16. The method of claim 15, wherein, The determination of target image data based on the white balance parameters and flicker detection results corresponding to each pixel region includes: For each pixel region, determine local image data in the initial image data that is aligned with the pixel region; Based on the white balance parameters and flicker detection results corresponding to the pixel region, the local image data is corrected to obtain the corrected image data corresponding to the local image data; and Based on each of the corrected image data, the target image data corresponding to the initial image data is obtained.
17. The method of claim 12, wherein, The acquisition of spectral information corresponding to multiple wavebands and multiple event information through an image sensor includes: During the exposure period of the shooting cycle, light signals are collected by pixel units in the pixel layer of the image sensor and converted into electrical signals; During the exposure period, the electrical signal is transmitted to the spectral circuit layer in the image sensor to obtain spectral information corresponding to multiple bands; and During the intervals of the shooting cycle, the electrical signal is transmitted to the event camera circuit layer in the image sensor to obtain event information.
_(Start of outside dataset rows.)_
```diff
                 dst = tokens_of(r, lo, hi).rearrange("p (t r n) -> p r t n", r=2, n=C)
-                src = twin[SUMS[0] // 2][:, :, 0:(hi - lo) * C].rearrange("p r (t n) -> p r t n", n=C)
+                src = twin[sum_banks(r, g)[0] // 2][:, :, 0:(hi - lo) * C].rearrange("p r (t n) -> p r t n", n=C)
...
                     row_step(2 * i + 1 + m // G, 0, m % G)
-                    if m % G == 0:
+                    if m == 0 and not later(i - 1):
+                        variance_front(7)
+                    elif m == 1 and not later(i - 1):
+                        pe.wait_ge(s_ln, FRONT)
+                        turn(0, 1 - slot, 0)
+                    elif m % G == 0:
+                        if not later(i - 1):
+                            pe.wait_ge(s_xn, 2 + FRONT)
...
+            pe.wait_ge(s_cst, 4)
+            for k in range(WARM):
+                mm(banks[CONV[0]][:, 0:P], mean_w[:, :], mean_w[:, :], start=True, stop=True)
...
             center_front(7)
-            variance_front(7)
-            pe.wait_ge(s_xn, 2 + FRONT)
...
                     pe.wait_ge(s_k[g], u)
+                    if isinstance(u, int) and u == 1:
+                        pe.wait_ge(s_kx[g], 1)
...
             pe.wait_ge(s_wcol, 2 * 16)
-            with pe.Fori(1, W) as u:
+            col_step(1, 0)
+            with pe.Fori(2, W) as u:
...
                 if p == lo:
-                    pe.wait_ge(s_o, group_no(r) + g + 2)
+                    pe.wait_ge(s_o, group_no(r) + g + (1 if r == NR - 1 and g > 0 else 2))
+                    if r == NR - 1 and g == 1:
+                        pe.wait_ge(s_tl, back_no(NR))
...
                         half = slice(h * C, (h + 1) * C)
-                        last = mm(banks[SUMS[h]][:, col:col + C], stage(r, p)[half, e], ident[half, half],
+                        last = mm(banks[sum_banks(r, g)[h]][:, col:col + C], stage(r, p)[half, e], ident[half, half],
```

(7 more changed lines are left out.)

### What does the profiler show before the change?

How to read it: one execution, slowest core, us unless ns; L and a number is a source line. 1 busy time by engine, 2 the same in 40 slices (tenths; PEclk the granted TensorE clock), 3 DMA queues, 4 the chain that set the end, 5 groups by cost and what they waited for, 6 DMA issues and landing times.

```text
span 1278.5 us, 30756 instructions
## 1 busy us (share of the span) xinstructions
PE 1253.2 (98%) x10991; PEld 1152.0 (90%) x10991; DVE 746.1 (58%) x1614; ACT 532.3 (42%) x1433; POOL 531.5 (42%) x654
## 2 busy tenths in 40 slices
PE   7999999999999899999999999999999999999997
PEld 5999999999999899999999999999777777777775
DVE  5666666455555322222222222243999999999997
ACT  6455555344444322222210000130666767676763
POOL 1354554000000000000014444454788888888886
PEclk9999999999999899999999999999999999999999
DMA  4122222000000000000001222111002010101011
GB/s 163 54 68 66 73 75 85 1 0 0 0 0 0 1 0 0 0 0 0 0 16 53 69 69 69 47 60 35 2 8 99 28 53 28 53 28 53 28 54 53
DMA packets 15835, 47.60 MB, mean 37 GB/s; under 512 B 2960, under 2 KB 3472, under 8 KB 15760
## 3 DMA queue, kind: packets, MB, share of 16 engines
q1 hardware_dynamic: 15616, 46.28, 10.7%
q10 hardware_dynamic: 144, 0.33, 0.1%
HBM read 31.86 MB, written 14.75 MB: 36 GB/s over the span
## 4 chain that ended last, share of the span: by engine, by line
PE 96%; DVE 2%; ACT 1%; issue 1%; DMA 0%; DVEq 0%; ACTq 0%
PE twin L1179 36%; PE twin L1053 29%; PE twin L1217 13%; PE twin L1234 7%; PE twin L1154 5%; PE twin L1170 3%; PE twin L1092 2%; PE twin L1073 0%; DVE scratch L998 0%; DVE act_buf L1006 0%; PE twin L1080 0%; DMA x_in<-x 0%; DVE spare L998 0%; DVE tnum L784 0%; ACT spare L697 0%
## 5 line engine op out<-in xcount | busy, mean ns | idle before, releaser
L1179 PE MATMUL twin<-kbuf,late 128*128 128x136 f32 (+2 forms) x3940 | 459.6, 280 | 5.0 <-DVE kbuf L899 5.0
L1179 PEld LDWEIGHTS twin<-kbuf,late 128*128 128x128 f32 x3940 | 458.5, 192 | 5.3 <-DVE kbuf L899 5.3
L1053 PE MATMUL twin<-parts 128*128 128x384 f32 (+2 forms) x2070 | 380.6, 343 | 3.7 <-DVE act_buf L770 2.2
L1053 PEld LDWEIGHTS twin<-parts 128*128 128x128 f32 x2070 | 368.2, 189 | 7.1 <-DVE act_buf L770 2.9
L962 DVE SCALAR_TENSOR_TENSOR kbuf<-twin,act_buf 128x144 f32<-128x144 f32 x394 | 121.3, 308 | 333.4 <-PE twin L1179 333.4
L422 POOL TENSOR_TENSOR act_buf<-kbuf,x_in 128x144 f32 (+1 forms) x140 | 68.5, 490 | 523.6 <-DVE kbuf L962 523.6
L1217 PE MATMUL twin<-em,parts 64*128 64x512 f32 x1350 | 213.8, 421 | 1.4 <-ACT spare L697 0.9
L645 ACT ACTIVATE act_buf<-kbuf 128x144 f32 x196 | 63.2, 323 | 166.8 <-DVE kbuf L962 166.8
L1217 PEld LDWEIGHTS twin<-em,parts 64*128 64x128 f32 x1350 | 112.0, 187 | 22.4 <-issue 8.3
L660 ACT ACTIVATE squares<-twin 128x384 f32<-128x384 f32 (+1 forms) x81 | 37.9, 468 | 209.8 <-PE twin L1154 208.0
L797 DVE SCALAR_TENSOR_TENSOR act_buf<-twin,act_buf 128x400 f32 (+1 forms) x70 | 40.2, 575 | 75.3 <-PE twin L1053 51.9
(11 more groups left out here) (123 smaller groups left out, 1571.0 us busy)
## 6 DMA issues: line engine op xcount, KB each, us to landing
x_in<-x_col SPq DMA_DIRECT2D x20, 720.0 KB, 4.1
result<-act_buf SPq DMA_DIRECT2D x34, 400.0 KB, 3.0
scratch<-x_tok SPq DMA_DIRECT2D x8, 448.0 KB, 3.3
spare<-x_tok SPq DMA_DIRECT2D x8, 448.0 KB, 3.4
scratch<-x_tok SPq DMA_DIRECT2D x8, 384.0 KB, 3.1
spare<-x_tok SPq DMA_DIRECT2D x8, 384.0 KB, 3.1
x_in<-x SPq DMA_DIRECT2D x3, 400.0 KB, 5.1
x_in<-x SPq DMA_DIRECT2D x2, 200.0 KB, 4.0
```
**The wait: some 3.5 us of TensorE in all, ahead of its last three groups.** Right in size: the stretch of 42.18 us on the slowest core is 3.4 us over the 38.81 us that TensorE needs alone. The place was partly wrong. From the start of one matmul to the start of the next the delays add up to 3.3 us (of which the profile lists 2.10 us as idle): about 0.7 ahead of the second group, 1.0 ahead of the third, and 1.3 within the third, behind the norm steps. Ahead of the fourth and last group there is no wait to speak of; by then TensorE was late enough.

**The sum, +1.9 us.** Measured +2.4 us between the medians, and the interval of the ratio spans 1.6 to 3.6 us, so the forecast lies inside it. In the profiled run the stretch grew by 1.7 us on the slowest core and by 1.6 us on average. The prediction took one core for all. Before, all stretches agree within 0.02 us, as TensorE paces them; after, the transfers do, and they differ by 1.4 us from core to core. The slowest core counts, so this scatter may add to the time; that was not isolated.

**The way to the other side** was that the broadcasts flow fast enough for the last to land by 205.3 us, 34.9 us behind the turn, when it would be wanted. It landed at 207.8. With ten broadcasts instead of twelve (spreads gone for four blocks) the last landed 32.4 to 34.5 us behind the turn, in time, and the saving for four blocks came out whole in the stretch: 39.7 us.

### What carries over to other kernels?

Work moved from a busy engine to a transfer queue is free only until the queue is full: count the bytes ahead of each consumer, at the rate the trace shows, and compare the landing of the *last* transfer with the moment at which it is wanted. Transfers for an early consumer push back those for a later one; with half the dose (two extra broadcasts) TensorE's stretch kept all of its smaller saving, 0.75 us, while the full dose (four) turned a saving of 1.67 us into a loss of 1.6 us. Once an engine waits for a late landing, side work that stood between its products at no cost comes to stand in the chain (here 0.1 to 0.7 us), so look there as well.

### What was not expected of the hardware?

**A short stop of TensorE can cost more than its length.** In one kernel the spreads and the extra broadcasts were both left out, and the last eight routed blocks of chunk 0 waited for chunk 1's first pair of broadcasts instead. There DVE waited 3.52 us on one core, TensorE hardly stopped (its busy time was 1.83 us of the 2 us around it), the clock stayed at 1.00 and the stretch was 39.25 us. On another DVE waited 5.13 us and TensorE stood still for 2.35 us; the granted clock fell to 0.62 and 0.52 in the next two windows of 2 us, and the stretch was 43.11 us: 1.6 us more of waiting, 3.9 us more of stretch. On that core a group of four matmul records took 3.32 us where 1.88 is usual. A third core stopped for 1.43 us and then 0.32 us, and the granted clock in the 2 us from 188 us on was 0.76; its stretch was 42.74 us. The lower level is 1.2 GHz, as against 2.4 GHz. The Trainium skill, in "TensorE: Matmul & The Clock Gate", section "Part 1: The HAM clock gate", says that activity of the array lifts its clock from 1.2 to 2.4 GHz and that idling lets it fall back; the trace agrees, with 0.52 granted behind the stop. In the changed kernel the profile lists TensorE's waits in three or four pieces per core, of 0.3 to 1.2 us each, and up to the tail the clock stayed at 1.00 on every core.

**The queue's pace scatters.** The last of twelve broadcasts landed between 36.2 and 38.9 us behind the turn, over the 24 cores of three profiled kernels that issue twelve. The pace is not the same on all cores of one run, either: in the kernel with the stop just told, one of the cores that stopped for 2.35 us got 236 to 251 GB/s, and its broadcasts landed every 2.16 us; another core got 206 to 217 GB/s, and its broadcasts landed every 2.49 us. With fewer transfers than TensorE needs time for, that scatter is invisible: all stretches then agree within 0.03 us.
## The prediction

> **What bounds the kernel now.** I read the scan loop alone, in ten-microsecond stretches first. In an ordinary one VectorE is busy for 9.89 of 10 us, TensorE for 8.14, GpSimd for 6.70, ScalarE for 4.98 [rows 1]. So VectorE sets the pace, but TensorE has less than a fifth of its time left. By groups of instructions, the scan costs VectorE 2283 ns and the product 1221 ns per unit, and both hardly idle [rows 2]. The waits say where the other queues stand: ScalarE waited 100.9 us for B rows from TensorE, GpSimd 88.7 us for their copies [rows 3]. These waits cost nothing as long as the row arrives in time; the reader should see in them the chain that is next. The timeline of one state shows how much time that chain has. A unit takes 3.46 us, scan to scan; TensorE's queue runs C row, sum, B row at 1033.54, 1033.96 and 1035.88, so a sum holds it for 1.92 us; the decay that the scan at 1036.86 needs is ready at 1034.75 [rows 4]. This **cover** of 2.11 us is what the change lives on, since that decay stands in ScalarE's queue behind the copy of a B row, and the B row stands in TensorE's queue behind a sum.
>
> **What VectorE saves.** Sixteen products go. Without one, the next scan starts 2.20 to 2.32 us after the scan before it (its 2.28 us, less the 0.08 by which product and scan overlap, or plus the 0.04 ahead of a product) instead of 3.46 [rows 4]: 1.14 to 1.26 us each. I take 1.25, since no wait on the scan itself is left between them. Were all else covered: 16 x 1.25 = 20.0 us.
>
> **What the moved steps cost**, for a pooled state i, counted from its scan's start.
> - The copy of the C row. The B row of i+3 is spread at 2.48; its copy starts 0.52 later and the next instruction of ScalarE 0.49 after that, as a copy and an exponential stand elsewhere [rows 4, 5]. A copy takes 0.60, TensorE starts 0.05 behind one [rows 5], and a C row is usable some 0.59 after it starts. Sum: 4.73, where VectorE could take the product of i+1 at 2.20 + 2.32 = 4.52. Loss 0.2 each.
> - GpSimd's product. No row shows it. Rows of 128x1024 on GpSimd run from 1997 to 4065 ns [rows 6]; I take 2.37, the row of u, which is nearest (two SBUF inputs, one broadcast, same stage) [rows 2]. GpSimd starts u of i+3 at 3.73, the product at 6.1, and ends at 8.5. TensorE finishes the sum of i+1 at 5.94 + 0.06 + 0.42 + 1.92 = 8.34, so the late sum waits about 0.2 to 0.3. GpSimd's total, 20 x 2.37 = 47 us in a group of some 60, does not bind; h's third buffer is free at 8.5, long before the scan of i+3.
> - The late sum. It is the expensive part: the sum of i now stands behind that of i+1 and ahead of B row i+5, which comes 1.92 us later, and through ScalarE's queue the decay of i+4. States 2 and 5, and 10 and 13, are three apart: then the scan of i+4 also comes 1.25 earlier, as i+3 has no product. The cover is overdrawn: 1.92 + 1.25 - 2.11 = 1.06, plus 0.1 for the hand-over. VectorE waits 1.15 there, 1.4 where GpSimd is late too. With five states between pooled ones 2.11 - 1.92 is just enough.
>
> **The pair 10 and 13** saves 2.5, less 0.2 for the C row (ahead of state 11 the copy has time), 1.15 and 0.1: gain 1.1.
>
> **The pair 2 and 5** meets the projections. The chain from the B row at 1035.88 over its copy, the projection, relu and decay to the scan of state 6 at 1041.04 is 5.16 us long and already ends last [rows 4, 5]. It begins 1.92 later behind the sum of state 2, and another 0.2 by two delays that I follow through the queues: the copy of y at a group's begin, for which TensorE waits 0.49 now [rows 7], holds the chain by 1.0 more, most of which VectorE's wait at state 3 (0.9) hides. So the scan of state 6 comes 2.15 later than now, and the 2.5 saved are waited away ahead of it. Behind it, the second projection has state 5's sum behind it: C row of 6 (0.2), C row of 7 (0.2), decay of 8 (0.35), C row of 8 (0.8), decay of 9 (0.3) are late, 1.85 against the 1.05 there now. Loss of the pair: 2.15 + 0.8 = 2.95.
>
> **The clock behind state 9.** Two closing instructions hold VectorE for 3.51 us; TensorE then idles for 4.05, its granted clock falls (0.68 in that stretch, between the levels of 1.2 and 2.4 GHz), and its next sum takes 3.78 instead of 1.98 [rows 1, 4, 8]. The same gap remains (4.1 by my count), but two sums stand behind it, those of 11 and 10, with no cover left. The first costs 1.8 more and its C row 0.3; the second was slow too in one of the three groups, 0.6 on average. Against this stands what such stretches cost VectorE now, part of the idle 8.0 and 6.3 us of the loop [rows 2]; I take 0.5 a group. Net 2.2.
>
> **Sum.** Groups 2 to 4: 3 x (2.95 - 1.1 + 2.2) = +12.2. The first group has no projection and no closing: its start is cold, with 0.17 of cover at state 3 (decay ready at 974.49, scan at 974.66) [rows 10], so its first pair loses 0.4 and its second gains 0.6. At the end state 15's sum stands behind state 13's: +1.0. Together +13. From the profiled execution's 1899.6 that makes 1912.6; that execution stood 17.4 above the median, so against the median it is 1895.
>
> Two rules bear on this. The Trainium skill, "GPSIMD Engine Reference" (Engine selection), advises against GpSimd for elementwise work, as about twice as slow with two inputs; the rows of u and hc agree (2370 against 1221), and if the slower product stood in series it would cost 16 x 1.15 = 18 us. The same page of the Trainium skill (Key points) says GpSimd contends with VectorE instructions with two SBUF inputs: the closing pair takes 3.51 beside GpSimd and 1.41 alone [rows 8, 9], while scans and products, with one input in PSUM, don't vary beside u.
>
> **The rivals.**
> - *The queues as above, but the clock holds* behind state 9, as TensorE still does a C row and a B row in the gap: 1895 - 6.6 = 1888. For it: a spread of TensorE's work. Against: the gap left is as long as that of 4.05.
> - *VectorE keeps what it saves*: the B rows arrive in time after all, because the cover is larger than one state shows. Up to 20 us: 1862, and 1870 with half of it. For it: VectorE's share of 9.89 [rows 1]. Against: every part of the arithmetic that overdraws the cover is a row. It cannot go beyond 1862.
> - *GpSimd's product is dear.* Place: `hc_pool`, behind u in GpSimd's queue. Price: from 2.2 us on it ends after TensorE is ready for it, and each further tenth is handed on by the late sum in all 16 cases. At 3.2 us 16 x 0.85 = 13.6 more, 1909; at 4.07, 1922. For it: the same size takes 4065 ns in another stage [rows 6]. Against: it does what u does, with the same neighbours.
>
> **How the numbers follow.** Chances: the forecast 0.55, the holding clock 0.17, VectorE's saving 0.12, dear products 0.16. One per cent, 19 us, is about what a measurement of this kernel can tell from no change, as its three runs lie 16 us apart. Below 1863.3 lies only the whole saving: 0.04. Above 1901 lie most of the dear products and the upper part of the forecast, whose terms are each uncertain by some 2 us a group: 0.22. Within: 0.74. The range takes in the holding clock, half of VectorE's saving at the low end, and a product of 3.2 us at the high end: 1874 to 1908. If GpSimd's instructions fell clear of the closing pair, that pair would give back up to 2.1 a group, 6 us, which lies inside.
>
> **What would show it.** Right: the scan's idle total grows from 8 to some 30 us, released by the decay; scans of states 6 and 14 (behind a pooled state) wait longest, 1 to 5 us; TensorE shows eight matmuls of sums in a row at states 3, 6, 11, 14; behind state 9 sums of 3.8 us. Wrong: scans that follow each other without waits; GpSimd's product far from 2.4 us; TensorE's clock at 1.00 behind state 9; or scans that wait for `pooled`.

18. The method of claim 17, wherein, The determination of target image data based on the white balance parameters and the flicker detection results includes: During the exposure time period of the shooting cycle, initial image data is acquired; Based on the white balance parameters and the flicker detection results, the correction parameters are determined; and The initial image data is corrected based on the correction parameters to obtain the target image data.
19. An image processing apparatus characterized by comprising: The device includes: The acquisition module is used to acquire spectral information corresponding to multiple bands and multiple event information through the image sensor; The first determining module is used to determine the white balance parameters based on the spectral information corresponding to the multiple bands; The second determining module is used to determine the flicker detection result based on the multiple event information; and The processing module is used to determine the target image data based on the white balance parameters and the flicker detection results.
20. An electronic device, comprising a memory and a processor, the memory storing a computer program, characterized in that, The processor executes the computer program to implement the method of any one of claims 12 to 18.
21. A computer readable storage medium having stored thereon a computer program, characterized in that, When the computer program is executed by a processor, it performs the process of implementing the method of any one of claims 12 to 18.
22. A computer program product comprising a computer program, characterized in that, When the computer program is executed by a processor, it performs the process of implementing the method of any one of claims 12 to 18.